Good luck and God bless!
I admit when he furstvyold is about his depression and social anxiety, we tried to fix him. I am trying my best to be there for him but at the same time giving him space. I am hearing more and more often that he needs to see we are living our lives and not waiting on him to get better. Easier said than done. Thanks for the advice. It helped a lot.
I’m am listening to your advice and doing my best to support him but not hover over him. Recently there have been more good than really bad days for. him. I remind myself everyday what it must feel like for him. I go on with my life as much as possible and I think that has taken some pressure off of him. If there’s anything else I should be doing, please don’t hesitate to write back. Thanks so much for your insights and compassion.

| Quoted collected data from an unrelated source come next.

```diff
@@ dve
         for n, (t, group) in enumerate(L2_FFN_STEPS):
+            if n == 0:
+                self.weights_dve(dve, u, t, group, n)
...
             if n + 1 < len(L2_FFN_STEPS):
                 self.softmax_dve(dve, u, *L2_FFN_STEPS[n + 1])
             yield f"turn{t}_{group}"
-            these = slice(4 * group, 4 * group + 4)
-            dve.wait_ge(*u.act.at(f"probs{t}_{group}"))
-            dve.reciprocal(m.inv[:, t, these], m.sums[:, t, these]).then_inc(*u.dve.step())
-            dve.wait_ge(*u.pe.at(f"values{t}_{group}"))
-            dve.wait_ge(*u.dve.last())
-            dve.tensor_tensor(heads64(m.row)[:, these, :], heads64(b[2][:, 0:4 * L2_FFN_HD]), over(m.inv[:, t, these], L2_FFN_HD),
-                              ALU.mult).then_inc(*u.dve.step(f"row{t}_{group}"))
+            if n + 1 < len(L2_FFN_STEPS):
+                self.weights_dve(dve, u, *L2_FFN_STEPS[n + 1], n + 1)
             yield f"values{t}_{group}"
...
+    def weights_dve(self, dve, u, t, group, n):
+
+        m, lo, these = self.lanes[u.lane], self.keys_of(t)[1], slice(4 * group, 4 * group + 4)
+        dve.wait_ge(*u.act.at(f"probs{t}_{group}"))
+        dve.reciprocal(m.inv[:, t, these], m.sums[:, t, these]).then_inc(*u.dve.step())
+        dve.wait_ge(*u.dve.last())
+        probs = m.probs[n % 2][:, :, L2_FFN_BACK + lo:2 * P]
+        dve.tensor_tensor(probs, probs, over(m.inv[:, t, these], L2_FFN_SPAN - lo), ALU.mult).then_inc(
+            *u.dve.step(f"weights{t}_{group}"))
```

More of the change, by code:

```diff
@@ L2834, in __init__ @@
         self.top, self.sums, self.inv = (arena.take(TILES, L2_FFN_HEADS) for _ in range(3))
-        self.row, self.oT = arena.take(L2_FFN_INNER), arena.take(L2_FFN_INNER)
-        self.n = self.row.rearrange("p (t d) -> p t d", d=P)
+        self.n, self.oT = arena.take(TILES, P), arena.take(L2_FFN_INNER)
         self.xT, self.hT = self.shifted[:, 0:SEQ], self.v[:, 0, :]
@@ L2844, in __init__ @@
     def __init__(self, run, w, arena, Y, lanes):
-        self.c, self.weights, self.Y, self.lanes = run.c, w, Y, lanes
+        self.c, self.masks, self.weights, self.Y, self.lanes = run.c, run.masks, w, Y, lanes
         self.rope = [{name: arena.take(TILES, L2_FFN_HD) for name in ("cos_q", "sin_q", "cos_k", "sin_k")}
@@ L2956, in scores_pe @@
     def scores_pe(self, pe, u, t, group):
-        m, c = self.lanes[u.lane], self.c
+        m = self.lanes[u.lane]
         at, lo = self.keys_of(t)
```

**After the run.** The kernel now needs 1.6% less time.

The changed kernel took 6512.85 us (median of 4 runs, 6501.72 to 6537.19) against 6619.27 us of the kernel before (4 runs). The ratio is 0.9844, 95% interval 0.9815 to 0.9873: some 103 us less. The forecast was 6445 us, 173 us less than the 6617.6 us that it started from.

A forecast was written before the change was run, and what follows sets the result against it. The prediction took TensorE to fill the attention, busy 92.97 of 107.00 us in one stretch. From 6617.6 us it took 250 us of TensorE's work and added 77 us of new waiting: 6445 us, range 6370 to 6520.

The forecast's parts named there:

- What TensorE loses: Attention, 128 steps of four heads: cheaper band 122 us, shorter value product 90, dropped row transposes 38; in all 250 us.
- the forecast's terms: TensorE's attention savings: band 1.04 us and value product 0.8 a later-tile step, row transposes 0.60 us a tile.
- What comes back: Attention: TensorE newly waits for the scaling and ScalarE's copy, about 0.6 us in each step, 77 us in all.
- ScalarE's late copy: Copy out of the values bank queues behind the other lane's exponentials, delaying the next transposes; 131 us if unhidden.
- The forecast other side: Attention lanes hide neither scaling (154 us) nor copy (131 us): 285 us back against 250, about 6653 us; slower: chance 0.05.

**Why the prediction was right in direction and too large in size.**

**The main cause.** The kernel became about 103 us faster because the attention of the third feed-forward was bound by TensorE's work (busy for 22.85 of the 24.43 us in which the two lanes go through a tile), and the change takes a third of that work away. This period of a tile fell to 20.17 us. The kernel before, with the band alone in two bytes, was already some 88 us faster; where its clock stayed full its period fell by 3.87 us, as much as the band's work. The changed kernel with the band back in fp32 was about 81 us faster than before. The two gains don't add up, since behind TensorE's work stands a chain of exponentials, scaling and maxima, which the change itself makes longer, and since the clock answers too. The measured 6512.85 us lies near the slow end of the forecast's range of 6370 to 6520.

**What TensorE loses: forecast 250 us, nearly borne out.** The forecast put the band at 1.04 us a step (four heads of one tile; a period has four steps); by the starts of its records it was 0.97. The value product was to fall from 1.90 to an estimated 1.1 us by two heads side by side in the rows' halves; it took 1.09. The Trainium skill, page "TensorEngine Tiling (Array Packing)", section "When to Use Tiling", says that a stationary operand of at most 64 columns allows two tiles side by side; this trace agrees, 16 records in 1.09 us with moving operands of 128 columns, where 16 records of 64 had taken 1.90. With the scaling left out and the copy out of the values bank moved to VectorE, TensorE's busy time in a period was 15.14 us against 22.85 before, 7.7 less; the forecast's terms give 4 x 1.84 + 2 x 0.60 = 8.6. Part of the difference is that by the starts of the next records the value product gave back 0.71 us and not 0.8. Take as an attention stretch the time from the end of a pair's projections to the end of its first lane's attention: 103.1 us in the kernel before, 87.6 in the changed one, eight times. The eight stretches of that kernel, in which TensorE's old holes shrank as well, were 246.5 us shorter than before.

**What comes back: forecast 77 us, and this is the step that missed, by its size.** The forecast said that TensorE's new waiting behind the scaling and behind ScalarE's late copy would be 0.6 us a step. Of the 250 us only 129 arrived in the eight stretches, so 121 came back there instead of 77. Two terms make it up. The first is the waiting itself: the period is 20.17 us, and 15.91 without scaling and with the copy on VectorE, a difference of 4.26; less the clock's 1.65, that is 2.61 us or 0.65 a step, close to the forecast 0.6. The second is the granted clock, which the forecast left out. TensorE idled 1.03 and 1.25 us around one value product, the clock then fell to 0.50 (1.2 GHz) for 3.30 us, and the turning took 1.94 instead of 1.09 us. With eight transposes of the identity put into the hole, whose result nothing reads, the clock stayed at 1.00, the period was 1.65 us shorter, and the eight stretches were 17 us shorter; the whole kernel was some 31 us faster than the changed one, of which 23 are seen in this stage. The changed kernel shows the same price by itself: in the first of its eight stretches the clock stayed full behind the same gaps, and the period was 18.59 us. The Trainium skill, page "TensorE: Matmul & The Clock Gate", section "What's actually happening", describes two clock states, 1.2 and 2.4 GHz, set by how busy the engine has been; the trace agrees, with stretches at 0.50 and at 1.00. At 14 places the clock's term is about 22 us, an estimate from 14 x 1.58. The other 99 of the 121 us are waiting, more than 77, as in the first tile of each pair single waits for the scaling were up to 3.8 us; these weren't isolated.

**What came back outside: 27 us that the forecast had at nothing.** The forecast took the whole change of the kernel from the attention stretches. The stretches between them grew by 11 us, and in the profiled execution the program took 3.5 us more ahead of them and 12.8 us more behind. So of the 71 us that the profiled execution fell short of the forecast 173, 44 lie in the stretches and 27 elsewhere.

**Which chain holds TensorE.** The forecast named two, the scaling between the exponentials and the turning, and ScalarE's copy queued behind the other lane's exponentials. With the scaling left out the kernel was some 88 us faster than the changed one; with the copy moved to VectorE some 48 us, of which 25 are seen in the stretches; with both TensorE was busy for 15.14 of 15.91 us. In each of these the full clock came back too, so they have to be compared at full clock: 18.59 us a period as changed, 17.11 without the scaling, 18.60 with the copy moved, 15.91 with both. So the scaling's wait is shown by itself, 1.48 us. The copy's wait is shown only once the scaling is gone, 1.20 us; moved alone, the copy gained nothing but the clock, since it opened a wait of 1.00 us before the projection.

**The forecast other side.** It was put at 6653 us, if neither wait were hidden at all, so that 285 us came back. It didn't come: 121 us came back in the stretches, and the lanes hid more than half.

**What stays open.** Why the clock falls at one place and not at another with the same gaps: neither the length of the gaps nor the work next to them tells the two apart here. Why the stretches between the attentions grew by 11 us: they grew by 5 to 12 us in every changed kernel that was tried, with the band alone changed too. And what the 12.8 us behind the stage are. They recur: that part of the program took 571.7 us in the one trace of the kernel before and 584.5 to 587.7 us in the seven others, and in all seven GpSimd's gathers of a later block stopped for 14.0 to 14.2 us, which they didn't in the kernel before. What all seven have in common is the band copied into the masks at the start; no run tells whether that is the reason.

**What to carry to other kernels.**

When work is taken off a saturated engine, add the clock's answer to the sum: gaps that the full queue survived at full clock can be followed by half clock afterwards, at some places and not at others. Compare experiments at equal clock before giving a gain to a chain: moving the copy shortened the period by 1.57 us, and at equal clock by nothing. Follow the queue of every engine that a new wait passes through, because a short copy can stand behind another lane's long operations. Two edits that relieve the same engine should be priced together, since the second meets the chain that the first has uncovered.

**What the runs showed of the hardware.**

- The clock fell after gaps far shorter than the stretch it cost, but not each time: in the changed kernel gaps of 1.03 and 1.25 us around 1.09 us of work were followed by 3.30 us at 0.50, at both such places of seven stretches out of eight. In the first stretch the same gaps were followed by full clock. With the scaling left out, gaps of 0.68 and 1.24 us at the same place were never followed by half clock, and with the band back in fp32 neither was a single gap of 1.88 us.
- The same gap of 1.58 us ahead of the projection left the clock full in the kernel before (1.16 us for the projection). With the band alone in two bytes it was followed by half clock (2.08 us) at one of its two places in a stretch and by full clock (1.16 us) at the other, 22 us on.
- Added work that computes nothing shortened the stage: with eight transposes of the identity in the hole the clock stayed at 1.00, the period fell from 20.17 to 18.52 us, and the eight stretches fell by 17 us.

I am so sorry I took forever to answer back. It sounds you and your son are doing great which is so refreshing to hear. Creating a safe space for someone that suffers from depression and anxiety is key, remind him of how safe things are by just doing them and invite him along. Feeling that we are useful even when we feel depressed is reassuring to us that the disease is manageable and ultimately leads us to ask for help by opening up about what goes on in our minds. Even when we are depressed we can still do stuff, no one is saying to stop being depressed but you can still be like that and take a shower, prepare lunch, run errands, and that is important for you son to understand. Nobody is asking him to change, he can be depressed but at the same time he can be useful and function. I hope everything is going better, it will get there.
Many blessings your way!
I an new to this group but I have been trying to help my 20 year old daughter since she was 14. We have our good days and bad days but I am reaching out to local groups like NAMI to get support for her and myself. I really wish there were more group therapy sessions because it helps her to know she is not alone and she feels more comfortable with others that understand her. Good luck and just keep trying to connect and be there when needed.
As much as a parent wants to help, the truth is, you can't .Beware of trying to be too " supportive" , because there is a fine line from support to enabling him to wallow. Have him contact the DBSA , they have support groups that he go to online, he also may want to look into different therapy techniques, like EBT, CBT, and DBT.
Maybe these articles can help guide you. Continuing to give your son support, love, space I'm sure goes along way. Be patient with him.